Ketika Petugas Lapas meninggalkannya, Firman mulai menarik napas memejamkan matanya sejenak lalu mengeluarkan kepenatan yang masih mengganjal di kepalanya. Udara bebas yang ia hirup saat ini seolah ingin merayakan kemenangan bersamanya. Firman tertegun dengan suasana yang dilihat dengan mata kepalanya sendiri, langit biru yang terhampar luas diatasnya seolah mengajaknya untuk berbaikan dengan kembali menyapanya. 

Firman berjalan menyusuri trotoar, tujuannya saat ini adalah tempat kos yang sudah disiapkan kakaknya. Tak jauh dari sana terlihat halte umum. Selagi menunggu, Firman melihat banyak sekali bendera partai politik berkibar di pinggiran jalan. Firman hanya tahu bahwa Presiden Abdurrahman Wahid masih duduk di kursi kepresidenannya.

Matahari sudah di atas kepalanya, botol air mineral yang dibawanya bahkan tandas isinya, tampaknya belum juga nampak angkutan umum itu datang, entah dari mana arahnya pasangan muda-mudi berseragam putih abu-abu sudah berdiri di sampingnya. Firman sangat tahu bahwa jam pulang sekolah anak SMA belum juga tiba, gadis itu menekuk kepalanya dengan laki-laki yang sama diam di sampingnya. Firman dalam diam memperhatikan mereka, awalnya bahkan ia ingin bertanya arah mengenai alamat Kos-nya, namun ia urungkan.

"Mau pulang ya, Dek?" Firman mencoba bertanya kiranya dapat jawaban dan membuat cair suasana. Pemuda itu hanya menoleh lantas kembali menatap lurus seolah mengatakan "Kamu nggak perlu tahu tentang saya," begitulah sampai akhirnya Firman meremas botol bekas air mineralnya dengan sangat kuat dan membantingnya di tempat sampah. Firman sangat tidak bisa diacuhkan, dia sangat muak melihat orang-orang yang tidak menghargainya sama sekali, sama seperti istrinya dulu. Kali ini Firman masih bisa menahan amarahnya.

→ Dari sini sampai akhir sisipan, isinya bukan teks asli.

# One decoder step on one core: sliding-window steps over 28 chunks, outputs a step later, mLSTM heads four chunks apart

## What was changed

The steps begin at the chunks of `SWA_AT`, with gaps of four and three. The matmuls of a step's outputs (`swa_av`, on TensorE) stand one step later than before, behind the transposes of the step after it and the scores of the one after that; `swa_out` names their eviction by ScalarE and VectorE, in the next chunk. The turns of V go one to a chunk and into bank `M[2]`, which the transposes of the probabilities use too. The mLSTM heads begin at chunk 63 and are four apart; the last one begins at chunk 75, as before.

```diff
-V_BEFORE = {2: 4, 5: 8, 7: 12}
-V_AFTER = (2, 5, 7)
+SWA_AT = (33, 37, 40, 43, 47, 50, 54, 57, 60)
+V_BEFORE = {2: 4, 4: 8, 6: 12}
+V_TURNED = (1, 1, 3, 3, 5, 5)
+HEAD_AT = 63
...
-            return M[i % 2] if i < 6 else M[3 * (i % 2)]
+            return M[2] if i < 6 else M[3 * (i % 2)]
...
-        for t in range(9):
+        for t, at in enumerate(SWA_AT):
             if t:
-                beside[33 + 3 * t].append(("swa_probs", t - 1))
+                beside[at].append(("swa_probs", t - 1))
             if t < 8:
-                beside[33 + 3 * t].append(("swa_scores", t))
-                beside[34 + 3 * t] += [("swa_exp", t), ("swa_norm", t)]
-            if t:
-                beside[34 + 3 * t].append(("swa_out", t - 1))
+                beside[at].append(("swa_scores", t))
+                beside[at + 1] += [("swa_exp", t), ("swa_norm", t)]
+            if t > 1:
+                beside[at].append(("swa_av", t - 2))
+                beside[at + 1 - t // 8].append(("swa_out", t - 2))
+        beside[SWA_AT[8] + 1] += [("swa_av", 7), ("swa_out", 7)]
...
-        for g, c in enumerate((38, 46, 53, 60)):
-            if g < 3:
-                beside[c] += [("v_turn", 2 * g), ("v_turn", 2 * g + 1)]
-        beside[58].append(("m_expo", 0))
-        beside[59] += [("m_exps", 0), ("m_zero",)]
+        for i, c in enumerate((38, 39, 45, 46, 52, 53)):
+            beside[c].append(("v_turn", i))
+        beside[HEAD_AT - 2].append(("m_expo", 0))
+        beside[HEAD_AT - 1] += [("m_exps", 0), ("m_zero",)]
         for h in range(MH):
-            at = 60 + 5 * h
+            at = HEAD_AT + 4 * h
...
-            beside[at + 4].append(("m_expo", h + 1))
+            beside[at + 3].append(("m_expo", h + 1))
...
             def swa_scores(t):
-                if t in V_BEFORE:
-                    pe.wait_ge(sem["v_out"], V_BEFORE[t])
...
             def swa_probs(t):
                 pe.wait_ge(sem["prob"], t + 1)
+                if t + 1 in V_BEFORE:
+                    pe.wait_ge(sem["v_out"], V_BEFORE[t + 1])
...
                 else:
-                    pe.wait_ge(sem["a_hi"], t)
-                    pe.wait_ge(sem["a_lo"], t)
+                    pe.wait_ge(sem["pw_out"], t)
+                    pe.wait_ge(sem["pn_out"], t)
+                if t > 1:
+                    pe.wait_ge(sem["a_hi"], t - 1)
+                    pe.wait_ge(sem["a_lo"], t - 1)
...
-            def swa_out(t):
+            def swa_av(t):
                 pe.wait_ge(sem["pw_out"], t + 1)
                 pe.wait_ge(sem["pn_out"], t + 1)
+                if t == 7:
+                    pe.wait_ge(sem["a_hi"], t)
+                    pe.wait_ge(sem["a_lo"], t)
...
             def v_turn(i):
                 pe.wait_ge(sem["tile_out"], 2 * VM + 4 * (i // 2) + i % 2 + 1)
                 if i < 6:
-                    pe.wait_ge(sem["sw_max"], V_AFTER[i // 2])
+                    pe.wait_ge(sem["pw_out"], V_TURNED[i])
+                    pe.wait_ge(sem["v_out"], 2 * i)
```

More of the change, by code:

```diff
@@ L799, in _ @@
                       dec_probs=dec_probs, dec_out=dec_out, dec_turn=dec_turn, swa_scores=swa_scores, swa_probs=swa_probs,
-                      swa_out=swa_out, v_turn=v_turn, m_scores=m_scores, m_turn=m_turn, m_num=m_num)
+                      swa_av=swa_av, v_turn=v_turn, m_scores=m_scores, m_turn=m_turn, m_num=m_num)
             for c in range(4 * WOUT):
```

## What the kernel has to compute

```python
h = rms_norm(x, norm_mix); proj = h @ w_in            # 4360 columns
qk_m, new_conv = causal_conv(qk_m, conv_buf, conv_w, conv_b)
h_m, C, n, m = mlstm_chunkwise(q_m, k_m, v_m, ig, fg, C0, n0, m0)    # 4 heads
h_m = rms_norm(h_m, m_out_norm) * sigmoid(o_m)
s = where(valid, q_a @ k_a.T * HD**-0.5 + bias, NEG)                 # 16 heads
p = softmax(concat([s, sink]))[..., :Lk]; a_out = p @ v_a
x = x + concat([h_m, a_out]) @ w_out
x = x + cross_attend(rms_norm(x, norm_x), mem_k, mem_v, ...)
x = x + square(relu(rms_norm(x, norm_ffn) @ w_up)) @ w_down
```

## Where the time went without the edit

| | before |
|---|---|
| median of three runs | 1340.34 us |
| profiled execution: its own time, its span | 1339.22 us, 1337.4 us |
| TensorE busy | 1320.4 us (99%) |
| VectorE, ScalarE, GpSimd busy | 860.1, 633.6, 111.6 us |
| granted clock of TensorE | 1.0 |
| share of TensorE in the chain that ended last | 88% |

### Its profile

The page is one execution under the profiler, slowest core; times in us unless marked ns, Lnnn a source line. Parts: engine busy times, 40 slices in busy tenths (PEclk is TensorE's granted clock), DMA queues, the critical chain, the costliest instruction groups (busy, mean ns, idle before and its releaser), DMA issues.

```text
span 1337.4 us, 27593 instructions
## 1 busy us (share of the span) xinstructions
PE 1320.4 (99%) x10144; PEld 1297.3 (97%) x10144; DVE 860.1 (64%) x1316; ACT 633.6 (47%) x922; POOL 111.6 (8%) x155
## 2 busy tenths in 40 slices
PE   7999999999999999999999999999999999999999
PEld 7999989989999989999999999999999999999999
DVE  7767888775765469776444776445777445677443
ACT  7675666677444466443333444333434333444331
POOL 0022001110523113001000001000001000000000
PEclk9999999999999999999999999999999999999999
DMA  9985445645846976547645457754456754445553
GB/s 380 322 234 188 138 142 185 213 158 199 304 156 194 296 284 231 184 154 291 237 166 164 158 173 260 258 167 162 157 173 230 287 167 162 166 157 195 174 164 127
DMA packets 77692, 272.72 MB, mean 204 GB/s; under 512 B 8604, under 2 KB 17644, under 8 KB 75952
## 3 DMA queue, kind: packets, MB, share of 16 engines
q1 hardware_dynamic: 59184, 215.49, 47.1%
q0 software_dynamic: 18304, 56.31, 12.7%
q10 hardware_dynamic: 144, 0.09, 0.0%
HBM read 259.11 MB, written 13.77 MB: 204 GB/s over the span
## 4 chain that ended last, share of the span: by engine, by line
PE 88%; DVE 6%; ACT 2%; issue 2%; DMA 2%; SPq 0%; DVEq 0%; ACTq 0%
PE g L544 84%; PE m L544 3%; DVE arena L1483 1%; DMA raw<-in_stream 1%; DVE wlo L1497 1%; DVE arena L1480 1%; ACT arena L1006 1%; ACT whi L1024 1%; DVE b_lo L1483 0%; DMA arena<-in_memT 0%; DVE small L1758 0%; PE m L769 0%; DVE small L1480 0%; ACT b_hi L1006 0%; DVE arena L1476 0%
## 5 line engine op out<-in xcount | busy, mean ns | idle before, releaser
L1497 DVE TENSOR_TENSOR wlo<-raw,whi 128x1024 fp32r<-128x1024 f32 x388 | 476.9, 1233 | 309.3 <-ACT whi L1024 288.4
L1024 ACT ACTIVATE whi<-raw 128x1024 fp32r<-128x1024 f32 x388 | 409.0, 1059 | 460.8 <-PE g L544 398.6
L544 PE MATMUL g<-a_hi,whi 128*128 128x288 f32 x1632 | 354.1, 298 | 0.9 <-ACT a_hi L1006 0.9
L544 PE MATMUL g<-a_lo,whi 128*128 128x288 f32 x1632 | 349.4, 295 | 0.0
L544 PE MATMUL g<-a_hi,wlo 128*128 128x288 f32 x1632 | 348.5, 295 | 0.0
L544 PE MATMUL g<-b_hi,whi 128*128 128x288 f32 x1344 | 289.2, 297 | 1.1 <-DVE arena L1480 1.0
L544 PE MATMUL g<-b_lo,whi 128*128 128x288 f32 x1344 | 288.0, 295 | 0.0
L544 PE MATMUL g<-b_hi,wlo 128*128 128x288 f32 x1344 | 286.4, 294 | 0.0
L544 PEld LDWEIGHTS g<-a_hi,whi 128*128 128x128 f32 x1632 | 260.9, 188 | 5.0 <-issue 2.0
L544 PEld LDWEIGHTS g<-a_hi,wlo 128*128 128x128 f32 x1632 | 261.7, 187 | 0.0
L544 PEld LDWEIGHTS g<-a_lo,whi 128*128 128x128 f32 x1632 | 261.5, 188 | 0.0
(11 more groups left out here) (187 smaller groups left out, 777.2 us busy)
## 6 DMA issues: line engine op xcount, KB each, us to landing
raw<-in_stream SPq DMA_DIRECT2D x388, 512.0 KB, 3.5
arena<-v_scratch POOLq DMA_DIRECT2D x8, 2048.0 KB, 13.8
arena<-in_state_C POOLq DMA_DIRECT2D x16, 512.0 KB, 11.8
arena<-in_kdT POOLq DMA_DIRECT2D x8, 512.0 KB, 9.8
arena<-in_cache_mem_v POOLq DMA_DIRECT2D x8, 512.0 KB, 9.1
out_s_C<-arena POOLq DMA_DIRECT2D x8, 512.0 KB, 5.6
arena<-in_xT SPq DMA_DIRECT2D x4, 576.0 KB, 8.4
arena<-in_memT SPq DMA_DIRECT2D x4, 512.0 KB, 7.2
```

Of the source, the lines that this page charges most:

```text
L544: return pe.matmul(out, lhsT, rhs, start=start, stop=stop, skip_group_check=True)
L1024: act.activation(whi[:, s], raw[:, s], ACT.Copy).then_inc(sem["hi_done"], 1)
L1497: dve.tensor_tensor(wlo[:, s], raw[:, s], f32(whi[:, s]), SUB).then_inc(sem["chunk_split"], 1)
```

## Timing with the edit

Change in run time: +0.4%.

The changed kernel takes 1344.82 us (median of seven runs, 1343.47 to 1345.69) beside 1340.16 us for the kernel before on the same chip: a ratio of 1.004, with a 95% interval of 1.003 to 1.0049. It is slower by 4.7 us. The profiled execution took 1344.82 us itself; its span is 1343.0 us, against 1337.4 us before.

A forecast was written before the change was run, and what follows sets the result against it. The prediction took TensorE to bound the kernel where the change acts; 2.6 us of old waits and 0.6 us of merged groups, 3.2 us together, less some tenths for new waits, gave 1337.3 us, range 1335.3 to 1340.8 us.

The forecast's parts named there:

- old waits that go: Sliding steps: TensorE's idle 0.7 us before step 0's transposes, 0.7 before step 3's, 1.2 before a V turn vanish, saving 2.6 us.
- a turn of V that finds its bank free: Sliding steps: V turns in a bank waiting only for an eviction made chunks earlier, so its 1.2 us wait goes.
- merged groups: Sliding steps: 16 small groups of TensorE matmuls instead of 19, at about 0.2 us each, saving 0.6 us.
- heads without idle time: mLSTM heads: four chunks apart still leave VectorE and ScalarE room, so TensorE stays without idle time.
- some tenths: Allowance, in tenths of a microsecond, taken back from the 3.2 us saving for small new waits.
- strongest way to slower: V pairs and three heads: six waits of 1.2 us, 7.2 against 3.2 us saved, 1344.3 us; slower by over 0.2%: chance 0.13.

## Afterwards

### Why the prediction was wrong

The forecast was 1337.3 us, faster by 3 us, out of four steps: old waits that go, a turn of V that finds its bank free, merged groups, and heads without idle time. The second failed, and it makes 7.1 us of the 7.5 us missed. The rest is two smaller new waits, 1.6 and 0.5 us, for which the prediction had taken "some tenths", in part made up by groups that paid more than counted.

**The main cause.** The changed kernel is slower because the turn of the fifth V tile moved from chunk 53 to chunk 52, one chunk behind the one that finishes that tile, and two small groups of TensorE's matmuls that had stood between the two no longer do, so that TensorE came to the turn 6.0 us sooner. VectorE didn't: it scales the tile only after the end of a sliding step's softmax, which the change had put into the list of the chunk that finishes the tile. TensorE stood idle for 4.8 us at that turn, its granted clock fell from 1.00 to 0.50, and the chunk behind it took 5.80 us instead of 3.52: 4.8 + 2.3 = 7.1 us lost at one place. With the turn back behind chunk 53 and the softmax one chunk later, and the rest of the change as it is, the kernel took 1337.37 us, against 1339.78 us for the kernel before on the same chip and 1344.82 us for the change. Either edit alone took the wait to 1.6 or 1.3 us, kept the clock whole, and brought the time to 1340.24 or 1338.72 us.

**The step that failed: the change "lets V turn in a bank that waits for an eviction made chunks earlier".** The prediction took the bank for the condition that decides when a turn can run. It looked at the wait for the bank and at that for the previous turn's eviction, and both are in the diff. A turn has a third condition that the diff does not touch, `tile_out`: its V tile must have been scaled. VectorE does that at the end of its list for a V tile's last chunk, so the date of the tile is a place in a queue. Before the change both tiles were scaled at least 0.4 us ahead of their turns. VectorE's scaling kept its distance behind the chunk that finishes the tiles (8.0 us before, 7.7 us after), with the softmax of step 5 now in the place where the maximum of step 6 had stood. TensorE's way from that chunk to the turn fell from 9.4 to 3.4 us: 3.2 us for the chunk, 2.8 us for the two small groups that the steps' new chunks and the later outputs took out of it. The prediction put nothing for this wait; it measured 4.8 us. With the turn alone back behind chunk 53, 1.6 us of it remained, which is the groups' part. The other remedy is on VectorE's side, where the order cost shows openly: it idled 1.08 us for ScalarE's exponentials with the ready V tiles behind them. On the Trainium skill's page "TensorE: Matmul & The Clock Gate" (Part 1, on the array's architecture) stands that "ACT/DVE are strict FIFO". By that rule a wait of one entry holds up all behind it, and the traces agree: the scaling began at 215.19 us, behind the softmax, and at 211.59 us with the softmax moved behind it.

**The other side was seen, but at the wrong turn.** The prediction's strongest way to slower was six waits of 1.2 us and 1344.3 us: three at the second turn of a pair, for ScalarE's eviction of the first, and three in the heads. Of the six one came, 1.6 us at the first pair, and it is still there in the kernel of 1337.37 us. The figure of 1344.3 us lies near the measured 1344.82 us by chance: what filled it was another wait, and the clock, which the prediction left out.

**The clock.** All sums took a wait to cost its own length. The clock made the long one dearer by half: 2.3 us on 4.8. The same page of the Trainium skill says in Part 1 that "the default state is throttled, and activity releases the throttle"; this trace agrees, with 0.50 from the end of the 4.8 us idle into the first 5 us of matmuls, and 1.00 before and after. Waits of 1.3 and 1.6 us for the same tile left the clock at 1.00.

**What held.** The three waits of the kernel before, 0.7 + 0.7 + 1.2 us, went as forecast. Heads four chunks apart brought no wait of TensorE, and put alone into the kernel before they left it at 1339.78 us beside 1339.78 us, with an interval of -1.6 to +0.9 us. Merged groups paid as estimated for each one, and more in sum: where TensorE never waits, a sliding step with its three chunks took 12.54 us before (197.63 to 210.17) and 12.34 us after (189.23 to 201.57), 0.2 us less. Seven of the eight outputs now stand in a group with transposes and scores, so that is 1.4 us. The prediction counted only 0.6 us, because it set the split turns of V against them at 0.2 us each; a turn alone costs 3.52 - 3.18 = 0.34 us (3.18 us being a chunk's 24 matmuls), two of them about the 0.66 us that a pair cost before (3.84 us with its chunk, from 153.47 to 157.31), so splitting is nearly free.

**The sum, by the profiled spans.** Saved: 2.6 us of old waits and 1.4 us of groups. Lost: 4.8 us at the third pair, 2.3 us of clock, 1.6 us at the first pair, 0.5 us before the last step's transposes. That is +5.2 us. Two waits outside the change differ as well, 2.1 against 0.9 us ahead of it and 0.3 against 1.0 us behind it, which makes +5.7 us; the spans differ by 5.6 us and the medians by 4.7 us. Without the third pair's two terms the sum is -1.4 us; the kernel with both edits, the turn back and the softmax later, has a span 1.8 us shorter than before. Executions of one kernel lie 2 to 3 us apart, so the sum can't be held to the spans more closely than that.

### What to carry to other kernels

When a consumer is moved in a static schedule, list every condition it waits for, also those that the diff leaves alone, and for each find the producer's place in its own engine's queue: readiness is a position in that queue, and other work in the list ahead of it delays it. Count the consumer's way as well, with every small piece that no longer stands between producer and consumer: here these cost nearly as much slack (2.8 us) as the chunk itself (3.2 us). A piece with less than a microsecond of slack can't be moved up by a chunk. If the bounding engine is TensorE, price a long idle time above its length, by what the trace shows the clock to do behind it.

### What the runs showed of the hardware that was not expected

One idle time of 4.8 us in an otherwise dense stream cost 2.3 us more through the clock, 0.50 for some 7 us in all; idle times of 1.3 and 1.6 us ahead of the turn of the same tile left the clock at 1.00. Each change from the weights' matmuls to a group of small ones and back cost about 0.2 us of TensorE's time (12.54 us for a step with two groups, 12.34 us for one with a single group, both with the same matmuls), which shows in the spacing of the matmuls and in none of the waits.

"Nggak usah lempar sampah keras-keras napa si, Bang?" sindir gadis remaja di sisi pemuda itu yang mulai terusik.

"Maaf"

"Kasar banget jadi orang dewasa." Gadis itu menatap sinis, sementara si pemuda yang bersamanya justru memasang wajah ketakutan. Firman kali ini tidak menanggapi ia hanya mmemperhatikan kedua remaja itu dari samping penampilannya yang rapi dengan atribut lengkap, kaca mata yang bertengger dimatanya seolah menggambarkan seorang kutu buku sekolah. Namun entahlah, bagi Firman apa yang terlihat belum tentu juga menggambarkan sosok sebenarnya. 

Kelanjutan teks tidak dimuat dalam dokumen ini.